§ Exercise description: Word for word, give the entries back.

(Extracted records)
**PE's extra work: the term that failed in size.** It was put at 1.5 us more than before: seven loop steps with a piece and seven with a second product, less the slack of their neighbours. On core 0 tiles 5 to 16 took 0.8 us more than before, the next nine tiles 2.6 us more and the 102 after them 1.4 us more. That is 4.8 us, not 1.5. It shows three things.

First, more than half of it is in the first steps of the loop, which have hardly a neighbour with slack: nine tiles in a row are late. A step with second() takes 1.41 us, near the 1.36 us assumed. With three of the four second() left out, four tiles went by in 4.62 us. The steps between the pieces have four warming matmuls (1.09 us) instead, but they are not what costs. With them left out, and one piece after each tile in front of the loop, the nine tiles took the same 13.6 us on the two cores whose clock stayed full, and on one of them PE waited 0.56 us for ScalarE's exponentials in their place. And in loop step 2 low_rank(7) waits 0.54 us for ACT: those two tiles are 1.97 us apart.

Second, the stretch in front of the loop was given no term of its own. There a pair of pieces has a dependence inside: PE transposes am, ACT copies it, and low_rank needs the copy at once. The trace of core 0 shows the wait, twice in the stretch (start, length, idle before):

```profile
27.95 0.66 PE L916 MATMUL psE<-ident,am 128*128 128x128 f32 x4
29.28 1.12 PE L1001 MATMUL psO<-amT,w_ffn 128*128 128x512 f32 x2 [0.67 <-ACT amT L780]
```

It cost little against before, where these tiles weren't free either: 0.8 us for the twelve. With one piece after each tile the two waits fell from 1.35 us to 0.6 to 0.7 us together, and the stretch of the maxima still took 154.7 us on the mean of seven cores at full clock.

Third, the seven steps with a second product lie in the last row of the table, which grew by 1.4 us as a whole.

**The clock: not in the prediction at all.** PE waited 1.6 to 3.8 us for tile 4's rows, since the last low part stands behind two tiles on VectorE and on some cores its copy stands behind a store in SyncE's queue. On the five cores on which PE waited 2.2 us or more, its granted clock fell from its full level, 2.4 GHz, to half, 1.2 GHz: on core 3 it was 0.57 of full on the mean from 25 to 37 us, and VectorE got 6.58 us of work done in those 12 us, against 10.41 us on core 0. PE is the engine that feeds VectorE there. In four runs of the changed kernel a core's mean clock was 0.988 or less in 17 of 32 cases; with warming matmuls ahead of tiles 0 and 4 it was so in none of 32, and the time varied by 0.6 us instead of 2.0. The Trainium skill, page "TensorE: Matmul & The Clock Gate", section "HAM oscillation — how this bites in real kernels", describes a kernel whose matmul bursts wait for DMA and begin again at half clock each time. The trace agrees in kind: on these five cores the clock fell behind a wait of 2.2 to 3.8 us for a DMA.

§ Worked solution:
**PE's extra work: the term that failed in size.** It was put at 1.5 us more than before: seven loop steps with a piece and seven with a second product, less the slack of their neighbours. On core 0 tiles 5 to 16 took 0.8 us more than before, the next nine tiles 2.6 us more and the 102 after them 1.4 us more. That is 4.8 us, not 1.5. It shows three things.

First, more than half of it is in the first steps of the loop, which have hardly a neighbour with slack: nine tiles in a row are late. A step with second() takes 1.41 us, near the 1.36 us assumed. With three of the four second() left out, four tiles went by in 4.62 us. The steps between the pieces have four warming matmuls (1.09 us) instead, but they are not what costs. With them left out, and one piece after each tile in front of the loop, the nine tiles took the same 13.6 us on the two cores whose clock stayed full, and on one of them PE waited 0.56 us for ScalarE's exponentials in their place. And in loop step 2 low_rank(7) waits 0.54 us for ACT: those two tiles are 1.97 us apart.

Second, the stretch in front of the loop was given no term of its own. There a pair of pieces has a dependence inside: PE transposes am, ACT copies it, and low_rank needs the copy at once. The trace of core 0 shows the wait, twice in the stretch (start, length, idle before):

```profile
27.95 0.66 PE L916 MATMUL psE<-ident,am 128*128 128x128 f32 x4
29.28 1.12 PE L1001 MATMUL psO<-amT,w_ffn 128*128 128x512 f32 x2 [0.67 <-ACT amT L780]
```

It cost little against before, where these tiles weren't free either: 0.8 us for the twelve. With one piece after each tile the two waits fell from 1.35 us to 0.6 to 0.7 us together, and the stretch of the maxima still took 154.7 us on the mean of seven cores at full clock.

Third, the seven steps with a second product lie in the last row of the table, which grew by 1.4 us as a whole.

**The clock: not in the prediction at all.** PE waited 1.6 to 3.8 us for tile 4's rows, since the last low part stands behind two tiles on VectorE and on some cores its copy stands behind a store in SyncE's queue. On the five cores on which PE waited 2.2 us or more, its granted clock fell from its full level, 2.4 GHz, to half, 1.2 GHz: on core 3 it was 0.57 of full on the mean from 25 to 37 us, and VectorE got 6.58 us of work done in those 12 us, against 10.41 us on core 0. PE is the engine that feeds VectorE there. In four runs of the changed kernel a core's mean clock was 0.988 or less in 17 of 32 cases; with warming matmuls ahead of tiles 0 and 4 it was so in none of 32, and the time varied by 0.6 us instead of 2.0. The Trainium skill, page "TensorE: Matmul & The Clock Gate", section "HAM oscillation — how this bites in real kernels", describes a kernel whose matmul bursts wait for DMA and begin again at half clock each time. The trace agrees in kind: on these five cores the clock fell behind a wait of 2.2 to 3.8 us for a DMA.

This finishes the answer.